You also need to take into account heavy bursts of traffic, where receivers might store significant numbers of messages in their socket buffers, and it can take time for the receivers to work their way through all of them.

But you don't want to make the repository-disk-write-delay larger than necessary because it can lead to very high memory usage in the Store. We generally see repository-disk-write-delay being set to values as low as 1000 (1 sec) and as high as 5000 (5 sec).

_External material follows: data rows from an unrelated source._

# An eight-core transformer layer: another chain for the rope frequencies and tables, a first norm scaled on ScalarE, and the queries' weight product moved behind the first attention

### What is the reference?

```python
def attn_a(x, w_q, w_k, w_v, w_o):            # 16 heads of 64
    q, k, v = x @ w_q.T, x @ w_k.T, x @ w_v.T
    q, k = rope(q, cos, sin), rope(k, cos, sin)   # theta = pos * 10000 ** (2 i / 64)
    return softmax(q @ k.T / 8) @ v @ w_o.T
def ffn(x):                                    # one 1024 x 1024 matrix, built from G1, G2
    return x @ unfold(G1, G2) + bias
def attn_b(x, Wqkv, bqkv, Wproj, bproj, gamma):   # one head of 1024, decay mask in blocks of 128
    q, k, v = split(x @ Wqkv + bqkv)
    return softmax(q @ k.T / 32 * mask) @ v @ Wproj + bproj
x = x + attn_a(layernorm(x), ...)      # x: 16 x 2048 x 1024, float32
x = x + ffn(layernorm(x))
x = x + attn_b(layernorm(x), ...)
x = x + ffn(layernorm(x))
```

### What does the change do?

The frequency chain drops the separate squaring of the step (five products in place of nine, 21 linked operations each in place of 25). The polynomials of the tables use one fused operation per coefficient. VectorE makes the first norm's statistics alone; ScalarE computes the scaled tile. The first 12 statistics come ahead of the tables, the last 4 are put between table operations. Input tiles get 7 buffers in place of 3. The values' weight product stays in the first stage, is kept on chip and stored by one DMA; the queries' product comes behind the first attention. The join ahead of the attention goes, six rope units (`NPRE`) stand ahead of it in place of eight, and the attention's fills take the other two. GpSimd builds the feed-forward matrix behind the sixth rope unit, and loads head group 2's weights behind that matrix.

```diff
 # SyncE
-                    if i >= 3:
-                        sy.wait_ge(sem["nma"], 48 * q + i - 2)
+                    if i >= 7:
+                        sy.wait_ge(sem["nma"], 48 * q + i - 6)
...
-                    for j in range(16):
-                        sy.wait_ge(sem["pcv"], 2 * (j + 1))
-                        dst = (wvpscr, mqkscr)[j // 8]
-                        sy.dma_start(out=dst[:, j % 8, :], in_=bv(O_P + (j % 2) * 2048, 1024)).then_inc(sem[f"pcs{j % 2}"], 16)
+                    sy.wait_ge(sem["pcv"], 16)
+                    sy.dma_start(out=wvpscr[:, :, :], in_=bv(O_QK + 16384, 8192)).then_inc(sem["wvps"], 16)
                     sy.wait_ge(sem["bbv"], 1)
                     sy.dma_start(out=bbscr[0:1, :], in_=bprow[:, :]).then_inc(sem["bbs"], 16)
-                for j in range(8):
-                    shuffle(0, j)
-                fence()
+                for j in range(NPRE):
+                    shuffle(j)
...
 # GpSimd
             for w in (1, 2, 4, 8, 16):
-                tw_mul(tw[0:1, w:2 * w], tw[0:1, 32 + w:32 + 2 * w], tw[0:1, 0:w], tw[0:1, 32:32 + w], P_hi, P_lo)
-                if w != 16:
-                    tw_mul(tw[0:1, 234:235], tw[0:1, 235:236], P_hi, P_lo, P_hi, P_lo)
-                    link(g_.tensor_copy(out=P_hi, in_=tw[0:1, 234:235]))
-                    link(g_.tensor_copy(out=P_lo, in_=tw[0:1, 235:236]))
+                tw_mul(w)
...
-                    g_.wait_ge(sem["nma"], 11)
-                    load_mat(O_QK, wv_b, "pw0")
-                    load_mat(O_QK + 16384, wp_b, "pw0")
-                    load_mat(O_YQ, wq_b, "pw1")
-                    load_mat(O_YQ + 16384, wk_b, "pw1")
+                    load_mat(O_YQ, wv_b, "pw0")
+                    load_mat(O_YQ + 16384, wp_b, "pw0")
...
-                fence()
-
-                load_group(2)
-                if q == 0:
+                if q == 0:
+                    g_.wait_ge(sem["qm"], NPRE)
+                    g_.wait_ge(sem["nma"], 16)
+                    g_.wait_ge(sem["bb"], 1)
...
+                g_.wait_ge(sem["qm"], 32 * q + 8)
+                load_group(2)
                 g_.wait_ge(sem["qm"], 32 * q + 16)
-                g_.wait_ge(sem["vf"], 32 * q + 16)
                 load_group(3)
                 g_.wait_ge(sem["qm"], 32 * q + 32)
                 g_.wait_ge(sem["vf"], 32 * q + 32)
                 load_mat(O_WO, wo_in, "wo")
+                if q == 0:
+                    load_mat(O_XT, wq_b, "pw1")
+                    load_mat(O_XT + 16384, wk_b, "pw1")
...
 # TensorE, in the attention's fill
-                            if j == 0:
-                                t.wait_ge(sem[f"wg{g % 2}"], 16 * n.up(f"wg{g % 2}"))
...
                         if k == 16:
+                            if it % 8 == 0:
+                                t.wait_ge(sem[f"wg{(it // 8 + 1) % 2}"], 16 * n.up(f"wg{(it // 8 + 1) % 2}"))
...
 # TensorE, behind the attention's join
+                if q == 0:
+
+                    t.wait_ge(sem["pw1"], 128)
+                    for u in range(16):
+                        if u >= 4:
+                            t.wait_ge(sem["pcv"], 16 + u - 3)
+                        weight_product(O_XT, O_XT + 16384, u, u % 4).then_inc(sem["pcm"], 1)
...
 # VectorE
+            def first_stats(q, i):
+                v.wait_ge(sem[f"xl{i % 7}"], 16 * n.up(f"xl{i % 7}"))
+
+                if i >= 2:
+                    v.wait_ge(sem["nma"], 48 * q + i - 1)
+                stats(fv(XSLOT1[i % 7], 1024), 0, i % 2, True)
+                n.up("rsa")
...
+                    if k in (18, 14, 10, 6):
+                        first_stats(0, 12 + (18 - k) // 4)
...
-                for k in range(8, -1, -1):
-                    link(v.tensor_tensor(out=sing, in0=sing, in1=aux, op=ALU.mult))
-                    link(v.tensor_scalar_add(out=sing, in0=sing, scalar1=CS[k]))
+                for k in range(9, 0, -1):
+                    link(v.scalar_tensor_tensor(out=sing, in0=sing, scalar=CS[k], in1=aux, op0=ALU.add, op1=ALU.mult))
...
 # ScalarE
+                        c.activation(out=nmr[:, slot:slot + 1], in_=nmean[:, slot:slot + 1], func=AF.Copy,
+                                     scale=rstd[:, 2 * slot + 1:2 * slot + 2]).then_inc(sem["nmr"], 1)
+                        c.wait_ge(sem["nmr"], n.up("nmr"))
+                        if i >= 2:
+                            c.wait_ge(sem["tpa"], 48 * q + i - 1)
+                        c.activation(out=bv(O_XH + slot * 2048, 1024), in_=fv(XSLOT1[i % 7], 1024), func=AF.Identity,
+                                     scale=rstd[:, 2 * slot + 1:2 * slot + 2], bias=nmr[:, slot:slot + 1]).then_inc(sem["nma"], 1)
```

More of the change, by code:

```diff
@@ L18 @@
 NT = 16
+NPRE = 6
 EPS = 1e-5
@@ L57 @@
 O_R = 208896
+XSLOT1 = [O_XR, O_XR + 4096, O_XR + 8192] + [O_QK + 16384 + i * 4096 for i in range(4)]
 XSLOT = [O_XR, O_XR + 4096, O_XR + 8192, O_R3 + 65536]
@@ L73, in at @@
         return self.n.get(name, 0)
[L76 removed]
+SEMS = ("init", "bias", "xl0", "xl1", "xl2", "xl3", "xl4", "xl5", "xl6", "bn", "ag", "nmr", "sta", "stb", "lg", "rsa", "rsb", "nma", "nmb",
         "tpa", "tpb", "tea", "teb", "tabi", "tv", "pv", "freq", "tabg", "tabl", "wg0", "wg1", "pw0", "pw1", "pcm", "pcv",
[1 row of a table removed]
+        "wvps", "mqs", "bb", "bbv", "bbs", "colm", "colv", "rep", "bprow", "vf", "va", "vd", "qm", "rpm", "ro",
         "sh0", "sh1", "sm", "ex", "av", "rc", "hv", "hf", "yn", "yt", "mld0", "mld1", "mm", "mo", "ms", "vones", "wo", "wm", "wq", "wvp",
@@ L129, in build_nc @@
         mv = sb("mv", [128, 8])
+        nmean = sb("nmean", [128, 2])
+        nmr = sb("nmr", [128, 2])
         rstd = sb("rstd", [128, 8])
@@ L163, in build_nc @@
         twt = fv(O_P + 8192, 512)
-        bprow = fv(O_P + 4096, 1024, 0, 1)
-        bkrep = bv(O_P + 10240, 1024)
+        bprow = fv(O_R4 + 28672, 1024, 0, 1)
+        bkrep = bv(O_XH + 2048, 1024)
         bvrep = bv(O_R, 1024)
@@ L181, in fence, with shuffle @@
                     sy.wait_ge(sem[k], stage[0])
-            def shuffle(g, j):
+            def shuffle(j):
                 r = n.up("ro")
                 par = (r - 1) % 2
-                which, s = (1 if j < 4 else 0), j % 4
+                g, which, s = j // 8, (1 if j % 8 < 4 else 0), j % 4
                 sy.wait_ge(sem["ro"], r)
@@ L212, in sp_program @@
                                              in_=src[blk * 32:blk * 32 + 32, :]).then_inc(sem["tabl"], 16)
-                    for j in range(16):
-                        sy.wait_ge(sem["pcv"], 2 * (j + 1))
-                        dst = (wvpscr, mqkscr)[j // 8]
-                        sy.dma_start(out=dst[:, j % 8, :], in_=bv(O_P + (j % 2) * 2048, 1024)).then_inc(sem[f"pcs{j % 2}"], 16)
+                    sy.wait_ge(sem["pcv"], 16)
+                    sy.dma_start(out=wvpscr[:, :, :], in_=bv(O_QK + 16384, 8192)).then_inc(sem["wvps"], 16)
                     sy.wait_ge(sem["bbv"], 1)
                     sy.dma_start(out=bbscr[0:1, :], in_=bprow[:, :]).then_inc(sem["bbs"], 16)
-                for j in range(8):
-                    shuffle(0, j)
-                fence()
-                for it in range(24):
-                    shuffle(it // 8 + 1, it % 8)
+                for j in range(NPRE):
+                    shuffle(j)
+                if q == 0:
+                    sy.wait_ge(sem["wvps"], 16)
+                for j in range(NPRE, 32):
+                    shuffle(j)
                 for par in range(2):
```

The following formulas calculate minimum recommended values of some configuration options:

ume_flight_size = 3 * (ume_ack_batching_interval/1,000) * avg_msg_rate
ume_flight_size_bytes = ume_flight_size * avg_msg_size
ume_repository_size_threshold =
        (avg_msg_size * avg_msg_rate * (repository-disk-write-delay/1,000))
        + ume_flight_size_bytes
ume_repository_size_limit = 1.2 * ume_repository_size_threshold

If Topic Option "stability-ack-minimum-number" is greater than 1, the value of Topic Option "stability-ack-interval" needs to be added in as follows:

ume_flight_size = 3 * ((ume_ack_batching_interval + stability-ack-interval)/1,000)
                  * avg_msg_rate

The other parameters must then be recalculated.

For example:

avg_msg_size = 1024 bytes            (hypothetical use case)
avg_msg_rate = 10,000 datagrams/sec  (hypothetical use case)
repository-disk-write-delay = 2500  (2.5 sec, chosen by user)

ume_flight_size = 3 * (100/1000) * 10000 = 3000
ume_flight_size_bytes = 3000 * 1024 = 3,072,000
ume_repository_size_threshold = (1024 * 10000 * (2500/1000)) + 3072000 = 28,672,000
ume_repository_size_limit = 1.2 * 28672000 = 34,406,400

Note that application deviations (e.g. bursts) from the averages can result in unexpected disk writes and blocking imposed on the source. To reduce the chances of blocking, the values for avg_msg_size and/or avg_msg_rate can be increased (with the subsequent configuration values recalculated).